We do the setup step (see optimization of H-CHA zeolite for more details), and after this we may run actual optimization.

To get a real minimum we need to perform a full optimization after rigid-body one, but now it should take much less step than in the full optimization without rigid body step.


Hybrid MP2:PBE+D2 single point calculations (Embed interface)

In this example we calculate the energy of the propane adsorbed at the Bronsted site of the H-FER zeolite. We use here the Embed interface which is described in details here. As a high-level level method we use MP2 implemented in Orca, whereas low-level is calculated using PBE+D2 method using Orca (cluster) and VASP (periodic system - host).

The monalisa.inp file is following:

 

toplevel{
      interface = $embed_big
      export energyonly
}

structure  monalisa.car # Default structure file format in MonaLisa (see

run {
  single
}

define embed_big " embed{
# linker information
input_format = merged
# atom -- hostatom -- clusteratom -- distance to cluster

linker {
  H   145   33   0.953
  H   147   34   0.953
  H   149   35   0.953
  H   150   36   0.953
  H   148   105   0.953
  H   146   106   0.953
  H   152   107   0.953
  H   151   108   0.953
  H   190   113   0.953
  H   189   114   0.953
  H   192   115   0.953
  H   191   116   0.953
  H   194   117   0.953
  H   193   118   0.953
  H   196   119   0.953
  H   195   120   0.953
  H   214   125   0.953
  H   215   127   0.953
  H   214   128   0.953
  H   212   133   0.953
  H   178   134   0.953
  H   213   135   0.953
  H   177   136   0.953
  H   209   138   0.953
  H   210   139   0.953
  H   127   215   1.455

 }

    cluster_atoms = $cluster_big
    hi_cluster{
        interface $orca
        export keywords = $keywords_mp2
        #interface $orca
    }
    lo_cluster{
        interface $orca
        export keywords = $keywords_pbe
    }
    lo_host{
        interface $vasp
    }
}
"

#orca interface
define orca " orca{
    program = module load ORCA.401;/apps/ORCA/4.0.1/orca energy.inp >energy.out; module unload ORCA.401
    fullcommand = true
        charge = 0  # default charge
        multiplicity = 1 # default multiplicity
        nprocs = 1  # default number of processors
        maxcore = 14000 # maximal memory (in MB)
}
"

#vasp interface
define vasp "vasp{
     program = mpirun /apps/VASP/5.2.12/vasp_gamma_cd #mpirun /apps/VASP/5.2.12/vasp+D #mpirun /apps/VASP/5.2.12/vasp_gamma_cd
     read_energy = ./OUTCAR
}"

define cluster_big  "33,34,35,36,73,74,75,76,77,78,79,80,89,90,91,92,93,94,95,96,105,106,107, 108,113,114,115,116,117,118,119,120,125,126,127,128,131,132,133,134,135,136 ,138,139,141,142,181,182,183,184,185,186,187,188,201,202,203,204,205,206,207, 215,216,217,218,219,220,221,222,223,224,225,226,227,228,"
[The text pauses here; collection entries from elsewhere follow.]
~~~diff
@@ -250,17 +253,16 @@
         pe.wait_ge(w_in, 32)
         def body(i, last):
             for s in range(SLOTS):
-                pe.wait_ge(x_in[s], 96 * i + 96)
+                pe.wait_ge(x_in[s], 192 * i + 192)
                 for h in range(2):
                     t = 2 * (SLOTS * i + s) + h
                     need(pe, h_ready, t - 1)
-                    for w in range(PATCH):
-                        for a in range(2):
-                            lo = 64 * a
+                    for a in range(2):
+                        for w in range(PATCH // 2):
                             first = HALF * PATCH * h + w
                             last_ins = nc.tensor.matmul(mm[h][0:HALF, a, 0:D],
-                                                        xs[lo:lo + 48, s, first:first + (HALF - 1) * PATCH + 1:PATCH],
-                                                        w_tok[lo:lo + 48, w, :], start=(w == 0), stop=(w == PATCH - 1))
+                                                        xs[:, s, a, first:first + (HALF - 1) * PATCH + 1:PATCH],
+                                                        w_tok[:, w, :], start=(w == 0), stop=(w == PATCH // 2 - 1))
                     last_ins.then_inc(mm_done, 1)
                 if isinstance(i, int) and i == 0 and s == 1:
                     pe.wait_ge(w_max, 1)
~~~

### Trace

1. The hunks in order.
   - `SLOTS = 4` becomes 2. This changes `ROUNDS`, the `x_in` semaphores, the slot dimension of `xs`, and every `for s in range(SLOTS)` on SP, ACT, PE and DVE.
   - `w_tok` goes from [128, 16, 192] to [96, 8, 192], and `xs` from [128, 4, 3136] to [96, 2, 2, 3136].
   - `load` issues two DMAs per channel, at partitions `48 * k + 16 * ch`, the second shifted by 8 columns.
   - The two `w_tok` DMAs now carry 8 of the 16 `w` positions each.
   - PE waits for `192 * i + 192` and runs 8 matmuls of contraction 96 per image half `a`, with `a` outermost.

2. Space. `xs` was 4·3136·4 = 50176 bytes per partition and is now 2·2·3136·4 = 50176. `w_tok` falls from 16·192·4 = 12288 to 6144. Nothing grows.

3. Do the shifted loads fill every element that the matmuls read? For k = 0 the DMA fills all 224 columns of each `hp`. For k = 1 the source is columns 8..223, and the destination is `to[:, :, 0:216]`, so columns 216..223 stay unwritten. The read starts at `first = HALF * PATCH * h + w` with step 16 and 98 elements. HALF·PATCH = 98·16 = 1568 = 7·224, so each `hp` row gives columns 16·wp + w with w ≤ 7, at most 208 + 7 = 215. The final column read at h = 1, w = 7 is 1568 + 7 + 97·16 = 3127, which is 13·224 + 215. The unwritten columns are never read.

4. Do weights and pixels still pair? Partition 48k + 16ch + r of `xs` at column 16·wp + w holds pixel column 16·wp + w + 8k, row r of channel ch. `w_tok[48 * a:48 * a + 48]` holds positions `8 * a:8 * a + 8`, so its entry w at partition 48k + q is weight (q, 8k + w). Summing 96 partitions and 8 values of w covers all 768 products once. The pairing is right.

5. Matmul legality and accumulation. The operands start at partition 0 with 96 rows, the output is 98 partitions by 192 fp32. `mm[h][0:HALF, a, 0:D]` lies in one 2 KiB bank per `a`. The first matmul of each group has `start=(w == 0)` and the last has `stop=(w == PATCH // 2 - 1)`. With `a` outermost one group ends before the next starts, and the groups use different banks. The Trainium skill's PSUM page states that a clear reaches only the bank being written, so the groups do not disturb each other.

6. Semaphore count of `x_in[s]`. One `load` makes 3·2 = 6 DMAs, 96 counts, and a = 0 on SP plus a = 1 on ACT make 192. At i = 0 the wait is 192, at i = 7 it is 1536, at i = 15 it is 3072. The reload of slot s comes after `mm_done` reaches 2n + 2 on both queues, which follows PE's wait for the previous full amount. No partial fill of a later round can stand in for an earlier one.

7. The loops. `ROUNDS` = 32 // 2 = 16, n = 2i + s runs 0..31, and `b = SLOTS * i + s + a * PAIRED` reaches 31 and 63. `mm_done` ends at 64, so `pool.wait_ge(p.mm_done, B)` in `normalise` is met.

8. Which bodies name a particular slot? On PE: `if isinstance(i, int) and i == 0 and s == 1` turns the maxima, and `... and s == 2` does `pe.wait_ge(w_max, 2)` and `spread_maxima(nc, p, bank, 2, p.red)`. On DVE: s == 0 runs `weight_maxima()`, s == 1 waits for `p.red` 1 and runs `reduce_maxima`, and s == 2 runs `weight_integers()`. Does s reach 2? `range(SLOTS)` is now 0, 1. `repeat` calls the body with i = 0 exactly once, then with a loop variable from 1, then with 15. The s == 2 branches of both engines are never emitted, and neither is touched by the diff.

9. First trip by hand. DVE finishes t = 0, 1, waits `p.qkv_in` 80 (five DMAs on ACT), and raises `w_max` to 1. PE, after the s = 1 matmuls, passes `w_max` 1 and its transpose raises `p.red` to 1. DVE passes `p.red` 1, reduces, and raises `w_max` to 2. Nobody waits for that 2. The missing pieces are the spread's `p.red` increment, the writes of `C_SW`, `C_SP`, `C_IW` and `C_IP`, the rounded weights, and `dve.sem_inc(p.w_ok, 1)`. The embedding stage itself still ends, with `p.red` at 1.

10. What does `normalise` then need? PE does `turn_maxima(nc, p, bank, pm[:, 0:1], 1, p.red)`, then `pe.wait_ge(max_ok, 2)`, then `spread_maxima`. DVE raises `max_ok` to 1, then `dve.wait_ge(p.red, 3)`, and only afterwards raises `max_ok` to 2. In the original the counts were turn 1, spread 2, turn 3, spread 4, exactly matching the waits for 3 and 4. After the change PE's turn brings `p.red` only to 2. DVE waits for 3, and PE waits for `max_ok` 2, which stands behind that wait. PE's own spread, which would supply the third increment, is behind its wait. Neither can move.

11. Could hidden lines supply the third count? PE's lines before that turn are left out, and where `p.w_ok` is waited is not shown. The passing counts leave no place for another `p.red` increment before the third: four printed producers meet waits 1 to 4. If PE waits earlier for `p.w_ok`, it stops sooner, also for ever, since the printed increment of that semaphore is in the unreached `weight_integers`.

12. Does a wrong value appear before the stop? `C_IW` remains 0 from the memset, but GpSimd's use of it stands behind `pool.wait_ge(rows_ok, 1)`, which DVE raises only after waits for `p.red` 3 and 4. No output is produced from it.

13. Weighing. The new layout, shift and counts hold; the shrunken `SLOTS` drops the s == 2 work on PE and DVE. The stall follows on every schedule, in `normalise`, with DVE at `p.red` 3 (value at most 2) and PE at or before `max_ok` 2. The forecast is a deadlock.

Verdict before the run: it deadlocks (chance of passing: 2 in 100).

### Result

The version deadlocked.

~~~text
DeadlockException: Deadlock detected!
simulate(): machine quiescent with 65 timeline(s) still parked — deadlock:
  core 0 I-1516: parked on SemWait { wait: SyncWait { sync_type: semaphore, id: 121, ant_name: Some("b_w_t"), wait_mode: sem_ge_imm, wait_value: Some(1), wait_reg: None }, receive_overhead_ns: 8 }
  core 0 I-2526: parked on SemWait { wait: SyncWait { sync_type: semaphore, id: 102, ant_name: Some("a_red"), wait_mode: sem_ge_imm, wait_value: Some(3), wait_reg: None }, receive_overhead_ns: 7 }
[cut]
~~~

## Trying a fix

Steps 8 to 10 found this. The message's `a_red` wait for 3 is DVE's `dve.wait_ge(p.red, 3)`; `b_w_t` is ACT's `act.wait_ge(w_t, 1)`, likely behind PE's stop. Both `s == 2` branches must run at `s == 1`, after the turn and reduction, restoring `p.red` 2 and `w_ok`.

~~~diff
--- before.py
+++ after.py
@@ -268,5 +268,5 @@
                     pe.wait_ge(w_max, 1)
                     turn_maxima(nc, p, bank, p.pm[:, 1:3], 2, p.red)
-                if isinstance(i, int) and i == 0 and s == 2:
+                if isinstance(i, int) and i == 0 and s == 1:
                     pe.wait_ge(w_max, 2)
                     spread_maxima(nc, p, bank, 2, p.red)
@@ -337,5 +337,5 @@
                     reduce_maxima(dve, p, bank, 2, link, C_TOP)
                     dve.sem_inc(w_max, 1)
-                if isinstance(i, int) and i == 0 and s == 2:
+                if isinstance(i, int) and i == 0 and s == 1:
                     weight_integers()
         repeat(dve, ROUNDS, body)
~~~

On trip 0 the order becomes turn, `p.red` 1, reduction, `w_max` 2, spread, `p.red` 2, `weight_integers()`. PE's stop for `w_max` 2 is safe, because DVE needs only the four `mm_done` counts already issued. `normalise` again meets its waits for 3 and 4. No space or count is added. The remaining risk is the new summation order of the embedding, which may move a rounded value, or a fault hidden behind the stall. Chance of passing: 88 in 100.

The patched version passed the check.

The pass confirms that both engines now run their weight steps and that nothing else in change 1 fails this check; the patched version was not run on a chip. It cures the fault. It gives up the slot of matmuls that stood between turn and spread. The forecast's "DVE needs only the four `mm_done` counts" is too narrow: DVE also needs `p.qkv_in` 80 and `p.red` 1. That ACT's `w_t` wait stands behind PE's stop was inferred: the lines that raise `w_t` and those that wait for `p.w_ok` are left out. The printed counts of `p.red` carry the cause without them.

define keywords_pbe "pbe D2 def2-TZVP def2/J"
define keywords_mp2 "DLPNO-MP2 cc-pVTZ cc-pVTZ/C TightPNO TightSCF"

 

In this example we used extensively define option which introduce aliases, which replace parts of the input text started with respective $ keyword (e.g..  $vasp is effectively replaced by the whole block "vasp{....    "). This makes the input file more readable.